For all the film's extraordinary moments — the bear fight, the beauty of the foxes, the comedy of Treadwell pursuing the fox that made off with his hat — the most stunning single image may be the view of the back of Herzog's head as he listens to the recording of the massacre while Jewel Palovak, Treadwell's former girlfriend and helper, looks on, registering Herzog's reaction in her eyes. What he hears produces a convulsion: it's as if an invisible hand clutched him by the throat. It may be a piece of cunning filmcraft but it tells you everything you need to know about what happened that October afternoon in 2003. Herzog tells Jewel, an employee of Treadwell's bear habitat organization called Grizzly People, that she should never listen to the tape: that it should be destroyed, as if it were Pandora's Box, or forbidden fruit.

Herzog's Vision

Werner Herzog was one of three extraordinary German directors who gave movies in the 1970s a badly needed dose of cinematic energy. Wim Wenders and Rainer Werner Fassbinder were the other two. I wonder what they would have made of this material? I doubt very much that either one would have begun with Treadwell delivering the first of a series of Famous Last Words wherein he inadvertently specifies the terms of his own destruction ("I may be hurt, I may be killed. They will decapitate me, chop me into bits and pieces, I'm dead"). It's hard to take him seriously because the bear in the green background looks to be placidly grazing in a pastoral dream. Moreover, Treadwell himself doesn't even seem to take the words seriously. His manner is flip, whimsically fatalistic. Herzog can't resist those juicy portents. Wenders might have sought to emphasize the quirky humanity in Treadwell, perhaps turned him into a displaced American cowboy. Fassbinder's version surely would have given prominence to Treadwell's nervous, rawly revealing soliloquy about his sexuality, how good he is with women, and how much easier life would be if he were gay.

When I think of Herzog, I think of the American scenes in his 1977 picture, Stroszek, which begins in Berlin but mostly takes place in rural Wisconsin. I haven't seen the film lately but if I remember correctly it was built around Bruno S., another real-life character as wacky and hapless in his way as Treadwell. Herzog must have been amused by some wholly naive major American reviews of this bizarre fable ("Explosively funny!" "A sheer delight!") with its surreal ending which had the effect of a camera left running (this time with the lens cap off) while the movie merrily rolled along like some absurd machine set in motion by a demonic practical joker: a dancing chicken, a rooster that plays the piano, a rabbit in a fire engine, and a chair-lift that goes up and up to nowhere like an infernal parody of heavenly ascension.

It's not all that great a jump from the end of Stroszek to Herzog's visit to Treadwell's parents, who are sitting stiffly together with a pair of plastic animals in the foreground and, of course, Timmy's Teddy bear perched on his mother's lap. There is an element of the grotesque in the scene that trumps even this wily European's old world imagination.

A Valuable DVD Extra

The DVD version of Grizzly Man gives you what you really need to round out the experience.

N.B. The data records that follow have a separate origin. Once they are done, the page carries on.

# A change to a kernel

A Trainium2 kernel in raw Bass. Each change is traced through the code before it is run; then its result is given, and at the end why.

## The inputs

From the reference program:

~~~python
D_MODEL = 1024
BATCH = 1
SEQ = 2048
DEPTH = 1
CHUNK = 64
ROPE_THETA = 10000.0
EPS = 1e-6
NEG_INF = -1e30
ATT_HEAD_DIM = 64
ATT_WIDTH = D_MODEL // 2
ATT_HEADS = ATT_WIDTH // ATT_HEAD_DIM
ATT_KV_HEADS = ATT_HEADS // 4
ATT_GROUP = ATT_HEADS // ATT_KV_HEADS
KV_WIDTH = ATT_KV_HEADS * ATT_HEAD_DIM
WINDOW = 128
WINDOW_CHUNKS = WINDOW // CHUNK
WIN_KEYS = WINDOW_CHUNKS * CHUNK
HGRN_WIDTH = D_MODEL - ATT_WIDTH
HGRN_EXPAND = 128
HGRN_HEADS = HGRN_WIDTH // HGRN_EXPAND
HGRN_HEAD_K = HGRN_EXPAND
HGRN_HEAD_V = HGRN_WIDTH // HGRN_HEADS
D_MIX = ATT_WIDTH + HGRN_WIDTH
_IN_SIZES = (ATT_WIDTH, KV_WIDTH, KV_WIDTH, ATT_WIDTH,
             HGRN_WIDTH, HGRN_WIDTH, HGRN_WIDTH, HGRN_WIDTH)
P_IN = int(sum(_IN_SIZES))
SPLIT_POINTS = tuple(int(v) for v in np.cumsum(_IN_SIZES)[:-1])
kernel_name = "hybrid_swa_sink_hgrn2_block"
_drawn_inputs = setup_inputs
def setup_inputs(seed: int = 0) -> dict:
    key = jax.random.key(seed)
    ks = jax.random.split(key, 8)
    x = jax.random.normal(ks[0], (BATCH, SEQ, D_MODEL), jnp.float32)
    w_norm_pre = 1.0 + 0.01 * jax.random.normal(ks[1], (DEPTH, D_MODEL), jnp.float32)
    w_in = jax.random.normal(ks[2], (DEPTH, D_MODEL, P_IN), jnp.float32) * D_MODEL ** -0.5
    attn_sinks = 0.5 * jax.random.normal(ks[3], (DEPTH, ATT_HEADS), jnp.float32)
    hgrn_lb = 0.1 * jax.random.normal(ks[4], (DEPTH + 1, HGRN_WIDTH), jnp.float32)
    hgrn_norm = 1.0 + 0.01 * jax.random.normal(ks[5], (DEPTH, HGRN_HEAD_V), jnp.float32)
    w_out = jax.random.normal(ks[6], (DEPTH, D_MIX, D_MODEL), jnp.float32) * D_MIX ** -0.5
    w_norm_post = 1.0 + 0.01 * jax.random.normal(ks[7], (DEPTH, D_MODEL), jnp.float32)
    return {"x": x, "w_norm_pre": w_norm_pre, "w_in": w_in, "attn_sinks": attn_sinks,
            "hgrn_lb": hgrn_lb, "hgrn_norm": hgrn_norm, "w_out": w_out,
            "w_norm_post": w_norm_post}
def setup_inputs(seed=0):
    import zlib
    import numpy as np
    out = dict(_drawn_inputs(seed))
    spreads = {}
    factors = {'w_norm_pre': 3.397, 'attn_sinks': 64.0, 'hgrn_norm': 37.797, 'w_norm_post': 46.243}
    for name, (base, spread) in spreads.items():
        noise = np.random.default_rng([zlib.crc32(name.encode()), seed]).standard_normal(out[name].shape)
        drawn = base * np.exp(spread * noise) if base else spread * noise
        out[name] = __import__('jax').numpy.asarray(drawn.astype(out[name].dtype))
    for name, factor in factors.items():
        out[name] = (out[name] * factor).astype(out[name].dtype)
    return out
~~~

It also gives you a chance to catch McCarter-favorite Richard Thompson in the act of composing the score. Watching "In the Edges" you meet Herzog face to face as he directs the musicians during an intense two days recording the music. The title comes from Thompson's phrase for the particular musical effect he wanted: something raw and edgy that would express both the beauty of the landscape and the animals and the shadow of menace and mayhem. As for Herzog, who looks strangely like the aged rocker Pete Townsend, he clearly knows what he wants and at one point early in the session when Thompson is working out the main theme, Herzog tells him, "Too melodious." He wants that edge.

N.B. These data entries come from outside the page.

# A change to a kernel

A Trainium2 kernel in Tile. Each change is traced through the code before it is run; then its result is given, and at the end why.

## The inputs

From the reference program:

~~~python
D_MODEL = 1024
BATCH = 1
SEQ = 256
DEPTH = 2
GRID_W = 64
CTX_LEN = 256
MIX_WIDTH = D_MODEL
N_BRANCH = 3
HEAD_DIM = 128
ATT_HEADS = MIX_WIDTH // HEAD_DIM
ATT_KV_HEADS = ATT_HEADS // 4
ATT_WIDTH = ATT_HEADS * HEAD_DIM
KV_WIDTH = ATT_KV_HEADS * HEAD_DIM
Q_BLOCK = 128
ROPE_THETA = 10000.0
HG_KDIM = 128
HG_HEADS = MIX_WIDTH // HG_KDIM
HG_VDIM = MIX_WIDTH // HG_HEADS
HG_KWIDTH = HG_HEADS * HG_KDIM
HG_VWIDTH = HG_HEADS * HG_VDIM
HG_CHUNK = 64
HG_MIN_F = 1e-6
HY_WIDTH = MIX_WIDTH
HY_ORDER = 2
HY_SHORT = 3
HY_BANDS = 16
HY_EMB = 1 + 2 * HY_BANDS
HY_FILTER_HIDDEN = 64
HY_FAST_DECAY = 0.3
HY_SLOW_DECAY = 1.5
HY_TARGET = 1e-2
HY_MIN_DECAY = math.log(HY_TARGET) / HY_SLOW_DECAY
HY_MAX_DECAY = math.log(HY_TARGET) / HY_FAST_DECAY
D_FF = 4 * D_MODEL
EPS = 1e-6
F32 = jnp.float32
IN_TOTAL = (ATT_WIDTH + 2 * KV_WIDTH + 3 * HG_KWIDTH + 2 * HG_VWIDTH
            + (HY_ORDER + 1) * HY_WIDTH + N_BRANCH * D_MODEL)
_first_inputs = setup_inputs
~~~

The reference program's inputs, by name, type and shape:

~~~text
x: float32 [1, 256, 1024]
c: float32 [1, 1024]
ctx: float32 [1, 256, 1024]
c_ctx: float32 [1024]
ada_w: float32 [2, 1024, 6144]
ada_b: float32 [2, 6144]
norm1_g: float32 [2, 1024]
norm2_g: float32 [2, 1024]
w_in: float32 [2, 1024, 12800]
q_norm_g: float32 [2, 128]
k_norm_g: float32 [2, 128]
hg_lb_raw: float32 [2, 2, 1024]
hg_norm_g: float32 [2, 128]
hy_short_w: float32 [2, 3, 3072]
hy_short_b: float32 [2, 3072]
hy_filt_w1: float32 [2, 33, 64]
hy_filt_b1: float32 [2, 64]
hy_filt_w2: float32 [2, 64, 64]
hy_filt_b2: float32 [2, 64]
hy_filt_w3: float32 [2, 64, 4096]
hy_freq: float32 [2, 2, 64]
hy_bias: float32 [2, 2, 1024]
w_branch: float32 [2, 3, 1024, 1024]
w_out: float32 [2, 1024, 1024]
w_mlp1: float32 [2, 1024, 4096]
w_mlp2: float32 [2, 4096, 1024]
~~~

Another reason to be grateful for this special DVD feature is that it makes even clearer the contrast between the worldly, methodical German filmmaker and the flighty, manic American innocent. This contrast is a constant in the film itself because Herzog is narrating it in a chastened, sober, wise, and sympathetic voice: the voice of a Holocaust-haunted German born during World War II who has stared into Treadwell's killer's eyes and will never forget what he heard on that tape.